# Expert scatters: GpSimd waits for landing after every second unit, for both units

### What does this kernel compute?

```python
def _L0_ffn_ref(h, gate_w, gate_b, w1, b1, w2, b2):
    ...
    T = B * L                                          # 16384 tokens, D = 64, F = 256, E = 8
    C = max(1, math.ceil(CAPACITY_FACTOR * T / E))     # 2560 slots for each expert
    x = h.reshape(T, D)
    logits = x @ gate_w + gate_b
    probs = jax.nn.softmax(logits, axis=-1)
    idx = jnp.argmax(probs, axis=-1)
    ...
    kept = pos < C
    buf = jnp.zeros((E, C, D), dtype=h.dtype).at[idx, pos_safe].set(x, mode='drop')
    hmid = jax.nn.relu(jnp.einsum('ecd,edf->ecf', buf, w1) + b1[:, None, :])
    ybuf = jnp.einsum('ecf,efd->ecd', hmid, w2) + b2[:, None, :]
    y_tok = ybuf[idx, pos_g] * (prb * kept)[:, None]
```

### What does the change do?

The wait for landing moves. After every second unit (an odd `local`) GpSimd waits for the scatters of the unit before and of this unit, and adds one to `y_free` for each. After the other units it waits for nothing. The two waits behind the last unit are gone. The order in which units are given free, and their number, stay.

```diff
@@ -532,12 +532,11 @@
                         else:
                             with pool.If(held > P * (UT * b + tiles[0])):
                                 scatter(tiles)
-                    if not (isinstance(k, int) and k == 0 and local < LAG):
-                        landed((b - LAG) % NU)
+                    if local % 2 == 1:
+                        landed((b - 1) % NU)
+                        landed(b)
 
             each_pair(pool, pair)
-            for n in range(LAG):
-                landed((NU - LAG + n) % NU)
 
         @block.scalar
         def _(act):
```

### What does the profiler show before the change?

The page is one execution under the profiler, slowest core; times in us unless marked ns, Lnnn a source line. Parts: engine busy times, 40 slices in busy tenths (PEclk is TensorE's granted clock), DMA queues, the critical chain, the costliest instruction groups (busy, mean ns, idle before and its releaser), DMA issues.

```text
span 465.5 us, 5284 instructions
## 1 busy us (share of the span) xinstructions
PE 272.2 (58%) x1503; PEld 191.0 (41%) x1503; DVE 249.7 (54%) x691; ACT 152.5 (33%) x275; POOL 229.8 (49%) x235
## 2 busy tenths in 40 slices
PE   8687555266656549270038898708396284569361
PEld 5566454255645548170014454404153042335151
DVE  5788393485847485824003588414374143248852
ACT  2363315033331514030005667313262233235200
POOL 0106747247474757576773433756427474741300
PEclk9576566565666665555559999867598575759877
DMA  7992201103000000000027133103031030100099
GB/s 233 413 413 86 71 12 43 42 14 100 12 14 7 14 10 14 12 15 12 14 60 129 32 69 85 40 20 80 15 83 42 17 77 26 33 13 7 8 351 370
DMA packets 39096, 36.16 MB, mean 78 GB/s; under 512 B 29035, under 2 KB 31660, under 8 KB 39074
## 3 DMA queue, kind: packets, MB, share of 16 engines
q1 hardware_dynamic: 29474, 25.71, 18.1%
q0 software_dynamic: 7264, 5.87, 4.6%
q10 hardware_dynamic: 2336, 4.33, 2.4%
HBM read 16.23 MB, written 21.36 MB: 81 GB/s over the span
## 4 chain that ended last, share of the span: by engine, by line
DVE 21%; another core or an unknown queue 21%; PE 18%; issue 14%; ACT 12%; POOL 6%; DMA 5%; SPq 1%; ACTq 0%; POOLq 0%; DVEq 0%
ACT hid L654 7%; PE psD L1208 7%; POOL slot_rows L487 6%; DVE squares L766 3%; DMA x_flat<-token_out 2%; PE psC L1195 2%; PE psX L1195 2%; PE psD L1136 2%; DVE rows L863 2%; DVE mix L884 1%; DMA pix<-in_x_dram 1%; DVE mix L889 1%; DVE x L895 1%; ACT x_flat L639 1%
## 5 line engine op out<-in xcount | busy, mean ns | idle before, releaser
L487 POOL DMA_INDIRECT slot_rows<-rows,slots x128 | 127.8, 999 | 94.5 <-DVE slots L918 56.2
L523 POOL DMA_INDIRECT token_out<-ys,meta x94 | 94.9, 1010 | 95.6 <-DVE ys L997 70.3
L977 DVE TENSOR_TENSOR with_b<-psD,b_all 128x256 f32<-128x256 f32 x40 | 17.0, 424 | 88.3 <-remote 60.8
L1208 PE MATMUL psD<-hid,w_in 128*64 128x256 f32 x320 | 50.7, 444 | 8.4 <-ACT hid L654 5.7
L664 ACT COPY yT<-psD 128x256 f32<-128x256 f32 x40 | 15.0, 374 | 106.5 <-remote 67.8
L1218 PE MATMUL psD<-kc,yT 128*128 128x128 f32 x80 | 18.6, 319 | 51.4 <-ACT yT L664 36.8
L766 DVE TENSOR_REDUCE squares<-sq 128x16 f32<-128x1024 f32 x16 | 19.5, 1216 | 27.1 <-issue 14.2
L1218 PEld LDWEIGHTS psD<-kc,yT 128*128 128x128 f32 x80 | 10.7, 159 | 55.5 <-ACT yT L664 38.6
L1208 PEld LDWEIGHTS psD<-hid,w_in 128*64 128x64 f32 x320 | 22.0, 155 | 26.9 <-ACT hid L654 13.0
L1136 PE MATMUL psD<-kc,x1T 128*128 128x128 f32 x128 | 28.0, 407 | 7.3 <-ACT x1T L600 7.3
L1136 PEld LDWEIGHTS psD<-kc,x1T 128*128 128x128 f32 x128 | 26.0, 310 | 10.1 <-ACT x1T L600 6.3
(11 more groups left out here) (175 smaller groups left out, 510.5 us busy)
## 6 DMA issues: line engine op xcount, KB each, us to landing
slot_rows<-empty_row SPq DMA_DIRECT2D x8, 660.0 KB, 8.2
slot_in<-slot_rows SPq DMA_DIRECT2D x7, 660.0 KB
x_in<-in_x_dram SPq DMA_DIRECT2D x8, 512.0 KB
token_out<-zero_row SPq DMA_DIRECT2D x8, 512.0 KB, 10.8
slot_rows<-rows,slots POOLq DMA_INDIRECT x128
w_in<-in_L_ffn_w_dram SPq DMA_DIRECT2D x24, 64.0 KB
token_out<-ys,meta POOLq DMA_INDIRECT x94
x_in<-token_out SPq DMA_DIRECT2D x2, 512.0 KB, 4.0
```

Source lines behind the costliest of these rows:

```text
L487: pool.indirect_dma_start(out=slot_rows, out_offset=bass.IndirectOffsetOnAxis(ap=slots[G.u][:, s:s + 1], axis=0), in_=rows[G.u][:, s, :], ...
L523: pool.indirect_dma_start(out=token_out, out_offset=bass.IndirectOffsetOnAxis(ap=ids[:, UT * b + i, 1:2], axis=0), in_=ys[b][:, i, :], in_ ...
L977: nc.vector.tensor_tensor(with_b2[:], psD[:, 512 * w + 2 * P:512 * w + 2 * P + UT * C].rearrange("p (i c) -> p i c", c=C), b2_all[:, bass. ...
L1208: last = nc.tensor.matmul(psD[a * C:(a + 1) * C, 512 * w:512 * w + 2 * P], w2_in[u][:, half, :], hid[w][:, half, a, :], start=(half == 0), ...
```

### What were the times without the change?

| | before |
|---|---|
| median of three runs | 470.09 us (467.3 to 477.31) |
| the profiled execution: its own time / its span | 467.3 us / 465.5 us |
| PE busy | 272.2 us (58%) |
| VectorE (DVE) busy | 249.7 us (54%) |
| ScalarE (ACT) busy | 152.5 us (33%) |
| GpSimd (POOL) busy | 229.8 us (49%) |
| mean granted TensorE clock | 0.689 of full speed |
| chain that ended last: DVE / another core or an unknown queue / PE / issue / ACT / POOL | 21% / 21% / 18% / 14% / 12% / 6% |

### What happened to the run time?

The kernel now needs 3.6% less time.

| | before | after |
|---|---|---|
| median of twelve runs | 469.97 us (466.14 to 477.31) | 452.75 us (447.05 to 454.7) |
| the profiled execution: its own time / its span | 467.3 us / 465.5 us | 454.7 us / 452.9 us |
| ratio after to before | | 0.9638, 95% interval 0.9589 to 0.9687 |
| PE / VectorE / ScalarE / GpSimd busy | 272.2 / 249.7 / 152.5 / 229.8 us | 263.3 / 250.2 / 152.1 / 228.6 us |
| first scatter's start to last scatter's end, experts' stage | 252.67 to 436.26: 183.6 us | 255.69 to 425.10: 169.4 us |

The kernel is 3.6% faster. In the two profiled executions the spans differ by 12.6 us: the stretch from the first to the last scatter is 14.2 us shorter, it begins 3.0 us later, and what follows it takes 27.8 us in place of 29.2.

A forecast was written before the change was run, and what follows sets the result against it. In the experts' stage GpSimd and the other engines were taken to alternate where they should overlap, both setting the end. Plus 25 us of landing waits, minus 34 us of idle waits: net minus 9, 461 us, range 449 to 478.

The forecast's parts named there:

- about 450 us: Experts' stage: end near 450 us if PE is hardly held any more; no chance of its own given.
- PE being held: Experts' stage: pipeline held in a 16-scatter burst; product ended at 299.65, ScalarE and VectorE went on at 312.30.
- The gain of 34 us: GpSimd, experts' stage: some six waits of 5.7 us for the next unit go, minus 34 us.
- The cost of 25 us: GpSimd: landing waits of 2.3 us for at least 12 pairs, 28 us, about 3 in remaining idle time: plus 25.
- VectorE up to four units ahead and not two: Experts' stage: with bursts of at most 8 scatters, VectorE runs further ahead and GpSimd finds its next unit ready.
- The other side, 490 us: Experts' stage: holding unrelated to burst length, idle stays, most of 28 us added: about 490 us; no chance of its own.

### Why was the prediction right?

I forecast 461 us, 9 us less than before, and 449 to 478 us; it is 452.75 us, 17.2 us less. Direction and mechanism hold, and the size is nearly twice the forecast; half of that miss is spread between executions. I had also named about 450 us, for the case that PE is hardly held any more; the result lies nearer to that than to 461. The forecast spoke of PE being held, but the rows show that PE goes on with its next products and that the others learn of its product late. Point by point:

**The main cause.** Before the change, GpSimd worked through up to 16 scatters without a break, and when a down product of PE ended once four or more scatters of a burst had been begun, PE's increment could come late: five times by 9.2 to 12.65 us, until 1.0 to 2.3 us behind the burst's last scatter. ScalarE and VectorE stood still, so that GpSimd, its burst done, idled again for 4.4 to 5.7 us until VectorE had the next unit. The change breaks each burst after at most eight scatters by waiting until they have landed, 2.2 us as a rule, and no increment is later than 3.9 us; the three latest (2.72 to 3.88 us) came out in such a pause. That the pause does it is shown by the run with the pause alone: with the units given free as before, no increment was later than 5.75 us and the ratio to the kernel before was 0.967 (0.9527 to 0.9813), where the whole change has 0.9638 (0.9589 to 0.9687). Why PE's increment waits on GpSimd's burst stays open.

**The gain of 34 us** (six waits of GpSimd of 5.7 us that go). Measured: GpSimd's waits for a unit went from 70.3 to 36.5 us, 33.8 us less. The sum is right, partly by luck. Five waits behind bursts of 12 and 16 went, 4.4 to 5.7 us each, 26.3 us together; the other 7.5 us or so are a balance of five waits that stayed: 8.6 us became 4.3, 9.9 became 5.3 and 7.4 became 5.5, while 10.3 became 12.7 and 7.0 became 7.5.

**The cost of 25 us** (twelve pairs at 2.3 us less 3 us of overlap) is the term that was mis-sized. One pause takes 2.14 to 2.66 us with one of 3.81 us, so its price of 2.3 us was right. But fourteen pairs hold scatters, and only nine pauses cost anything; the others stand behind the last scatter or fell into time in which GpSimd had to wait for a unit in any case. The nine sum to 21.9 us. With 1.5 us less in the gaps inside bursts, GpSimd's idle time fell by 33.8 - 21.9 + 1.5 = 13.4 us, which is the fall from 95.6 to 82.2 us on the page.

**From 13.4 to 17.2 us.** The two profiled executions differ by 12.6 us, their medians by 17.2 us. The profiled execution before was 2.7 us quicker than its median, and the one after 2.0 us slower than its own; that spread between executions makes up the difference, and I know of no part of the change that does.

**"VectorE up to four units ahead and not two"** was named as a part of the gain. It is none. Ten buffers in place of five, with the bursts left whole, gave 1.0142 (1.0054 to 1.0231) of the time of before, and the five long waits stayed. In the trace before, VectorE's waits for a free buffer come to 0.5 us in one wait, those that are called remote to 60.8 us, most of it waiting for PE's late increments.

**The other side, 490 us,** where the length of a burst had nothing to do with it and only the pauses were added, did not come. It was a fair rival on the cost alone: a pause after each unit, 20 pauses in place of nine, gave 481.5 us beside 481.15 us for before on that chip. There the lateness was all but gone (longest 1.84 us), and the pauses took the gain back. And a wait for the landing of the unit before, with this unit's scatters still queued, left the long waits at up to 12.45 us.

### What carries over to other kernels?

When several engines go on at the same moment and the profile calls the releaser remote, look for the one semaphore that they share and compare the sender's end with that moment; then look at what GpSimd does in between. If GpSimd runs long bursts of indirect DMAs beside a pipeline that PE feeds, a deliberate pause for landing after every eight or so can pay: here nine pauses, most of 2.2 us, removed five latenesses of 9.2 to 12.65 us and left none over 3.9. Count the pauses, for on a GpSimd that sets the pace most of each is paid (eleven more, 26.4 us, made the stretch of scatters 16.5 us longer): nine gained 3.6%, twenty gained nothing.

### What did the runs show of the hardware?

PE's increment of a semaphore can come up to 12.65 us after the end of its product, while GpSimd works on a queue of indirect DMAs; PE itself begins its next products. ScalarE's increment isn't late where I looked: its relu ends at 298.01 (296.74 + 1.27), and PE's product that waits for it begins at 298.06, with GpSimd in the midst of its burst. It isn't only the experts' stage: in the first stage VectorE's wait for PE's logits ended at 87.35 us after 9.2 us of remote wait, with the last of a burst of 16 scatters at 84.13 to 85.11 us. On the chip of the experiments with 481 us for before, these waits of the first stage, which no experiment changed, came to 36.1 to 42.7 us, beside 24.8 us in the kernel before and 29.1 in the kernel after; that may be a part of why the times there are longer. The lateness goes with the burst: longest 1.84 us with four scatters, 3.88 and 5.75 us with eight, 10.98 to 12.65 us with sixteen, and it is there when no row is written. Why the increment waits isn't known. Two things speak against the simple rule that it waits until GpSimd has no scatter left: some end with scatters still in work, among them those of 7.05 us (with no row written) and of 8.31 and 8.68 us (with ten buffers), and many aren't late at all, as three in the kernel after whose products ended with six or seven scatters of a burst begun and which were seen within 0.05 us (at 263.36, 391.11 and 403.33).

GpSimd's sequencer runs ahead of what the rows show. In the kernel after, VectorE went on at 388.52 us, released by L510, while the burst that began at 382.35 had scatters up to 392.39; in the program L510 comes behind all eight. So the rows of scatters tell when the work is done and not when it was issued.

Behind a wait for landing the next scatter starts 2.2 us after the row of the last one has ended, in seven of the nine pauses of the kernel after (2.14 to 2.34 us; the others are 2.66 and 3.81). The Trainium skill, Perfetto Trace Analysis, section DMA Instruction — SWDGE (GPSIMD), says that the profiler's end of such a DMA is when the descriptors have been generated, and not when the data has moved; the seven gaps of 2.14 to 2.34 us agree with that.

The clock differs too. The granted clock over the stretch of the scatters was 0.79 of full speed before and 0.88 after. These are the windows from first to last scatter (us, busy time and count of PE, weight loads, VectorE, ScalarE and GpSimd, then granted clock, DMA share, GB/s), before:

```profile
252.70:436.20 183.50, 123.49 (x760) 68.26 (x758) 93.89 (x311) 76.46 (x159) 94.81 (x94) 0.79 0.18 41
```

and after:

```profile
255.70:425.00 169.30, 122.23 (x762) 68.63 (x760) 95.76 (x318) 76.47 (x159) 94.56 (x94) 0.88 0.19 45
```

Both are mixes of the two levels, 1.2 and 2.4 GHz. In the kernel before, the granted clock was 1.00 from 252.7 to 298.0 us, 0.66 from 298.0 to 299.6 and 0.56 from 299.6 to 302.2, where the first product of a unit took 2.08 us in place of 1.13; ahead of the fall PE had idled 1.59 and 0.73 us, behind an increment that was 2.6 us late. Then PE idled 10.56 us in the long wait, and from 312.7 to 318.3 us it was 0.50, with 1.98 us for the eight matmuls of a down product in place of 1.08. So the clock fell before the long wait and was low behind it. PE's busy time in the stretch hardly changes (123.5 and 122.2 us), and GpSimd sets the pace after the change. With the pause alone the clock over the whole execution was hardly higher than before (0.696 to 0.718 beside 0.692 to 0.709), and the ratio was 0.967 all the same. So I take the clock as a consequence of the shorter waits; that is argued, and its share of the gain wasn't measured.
══════
Task to complete: Return every line above in which the string "xcount" occurs.

Task response:
## 5 line engine op out<-in xcount | busy, mean ns | idle before, releaser
## 6 DMA issues: line engine op xcount, KB each, us to landing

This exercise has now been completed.